Phase separation and ageing of glycine-rich protein from tick adhesive

Abstract

Hard ticks feed on their host for multiple days. To ensure firm attachment, they secrete a protein-rich saliva that eventually forms a solid cement cone. The underlying mechanism of this liquid-to-solid transition is currently not understood. This study focuses on the phase transitions of a disordered glycine-rich protein (GRP) found in tick saliva. We show that GRP undergoes liquid–liquid phase separation via simple coacervation to form biomolecular condensates in salty environments. Cation–π and π–π interactions mediated by periodically placed arginine and aromatic amino-acid residues are the primary driving forces that promote phase separation. Interestingly, GRP condensates exhibit ageing by undergoing liquid-to-gel transition over time and exhibit adhesive properties, similar to the naturally occurring cement cone. Finally, we provide evidence for protein-rich condensates in natural tick saliva.
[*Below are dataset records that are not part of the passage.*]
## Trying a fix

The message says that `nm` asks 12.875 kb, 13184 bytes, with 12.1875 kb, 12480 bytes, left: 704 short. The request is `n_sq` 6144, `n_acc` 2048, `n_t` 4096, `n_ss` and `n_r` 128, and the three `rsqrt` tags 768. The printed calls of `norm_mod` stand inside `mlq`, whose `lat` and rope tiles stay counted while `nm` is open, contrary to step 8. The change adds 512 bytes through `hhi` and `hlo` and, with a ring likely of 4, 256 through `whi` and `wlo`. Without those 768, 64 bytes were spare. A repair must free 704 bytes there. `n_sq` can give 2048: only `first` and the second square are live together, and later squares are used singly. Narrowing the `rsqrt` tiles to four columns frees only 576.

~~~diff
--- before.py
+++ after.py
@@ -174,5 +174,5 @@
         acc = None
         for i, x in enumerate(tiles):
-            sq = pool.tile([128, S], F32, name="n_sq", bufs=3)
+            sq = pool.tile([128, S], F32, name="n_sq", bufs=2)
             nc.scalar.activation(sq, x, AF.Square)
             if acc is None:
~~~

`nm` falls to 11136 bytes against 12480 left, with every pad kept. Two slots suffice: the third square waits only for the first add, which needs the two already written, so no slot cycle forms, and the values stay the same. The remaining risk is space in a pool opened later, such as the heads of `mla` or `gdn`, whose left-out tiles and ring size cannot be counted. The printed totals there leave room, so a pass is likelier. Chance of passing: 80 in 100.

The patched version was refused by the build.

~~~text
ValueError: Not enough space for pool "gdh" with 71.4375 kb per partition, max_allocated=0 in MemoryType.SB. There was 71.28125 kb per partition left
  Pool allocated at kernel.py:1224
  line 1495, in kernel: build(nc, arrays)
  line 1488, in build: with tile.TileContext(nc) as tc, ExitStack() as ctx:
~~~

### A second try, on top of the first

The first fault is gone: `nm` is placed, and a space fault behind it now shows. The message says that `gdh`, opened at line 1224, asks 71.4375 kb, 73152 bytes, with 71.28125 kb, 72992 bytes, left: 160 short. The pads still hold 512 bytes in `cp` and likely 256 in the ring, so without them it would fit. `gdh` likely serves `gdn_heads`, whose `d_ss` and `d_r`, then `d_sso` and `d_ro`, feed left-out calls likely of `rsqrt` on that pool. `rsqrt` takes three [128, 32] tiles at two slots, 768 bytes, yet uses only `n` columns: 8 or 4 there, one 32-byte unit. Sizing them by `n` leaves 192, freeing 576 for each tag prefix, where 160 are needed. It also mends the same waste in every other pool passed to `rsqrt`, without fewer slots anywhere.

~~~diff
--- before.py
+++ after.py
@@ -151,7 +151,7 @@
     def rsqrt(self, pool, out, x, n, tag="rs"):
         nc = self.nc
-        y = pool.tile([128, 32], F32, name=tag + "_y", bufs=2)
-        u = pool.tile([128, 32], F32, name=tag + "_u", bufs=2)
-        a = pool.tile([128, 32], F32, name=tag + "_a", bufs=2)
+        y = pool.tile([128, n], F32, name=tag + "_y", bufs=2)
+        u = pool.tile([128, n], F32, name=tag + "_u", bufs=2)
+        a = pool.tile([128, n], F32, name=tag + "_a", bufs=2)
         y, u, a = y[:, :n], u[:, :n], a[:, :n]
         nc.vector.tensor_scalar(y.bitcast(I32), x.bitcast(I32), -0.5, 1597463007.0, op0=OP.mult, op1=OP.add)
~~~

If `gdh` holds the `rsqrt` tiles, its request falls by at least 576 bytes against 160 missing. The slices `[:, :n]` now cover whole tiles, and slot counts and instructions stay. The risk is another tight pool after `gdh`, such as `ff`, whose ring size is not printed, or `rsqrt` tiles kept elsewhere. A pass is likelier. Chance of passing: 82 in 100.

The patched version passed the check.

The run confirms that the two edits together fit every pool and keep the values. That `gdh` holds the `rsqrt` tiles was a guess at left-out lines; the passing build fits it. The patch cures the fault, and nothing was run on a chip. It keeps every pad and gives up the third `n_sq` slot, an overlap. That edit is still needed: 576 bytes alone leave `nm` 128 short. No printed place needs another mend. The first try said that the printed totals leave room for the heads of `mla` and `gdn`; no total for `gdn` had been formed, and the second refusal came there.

Our findings provide a starting point to gain further insights into the bioadhesion of ticks, to develop novel tick control strategies, and towards achieving biomedical applications such as tissue sealants. Ticks adhere firmly to their host by secreting a protein-rich saliva that eventually forms a solid bioadhesive, but the mechanism underlying this phase transition is not understood. Now it has been shown that a disordered glycine-rich protein present in tick saliva undergoes liquid–liquid phase separation, followed by a liquid-to-gel transition, and exhibits adhesive properties.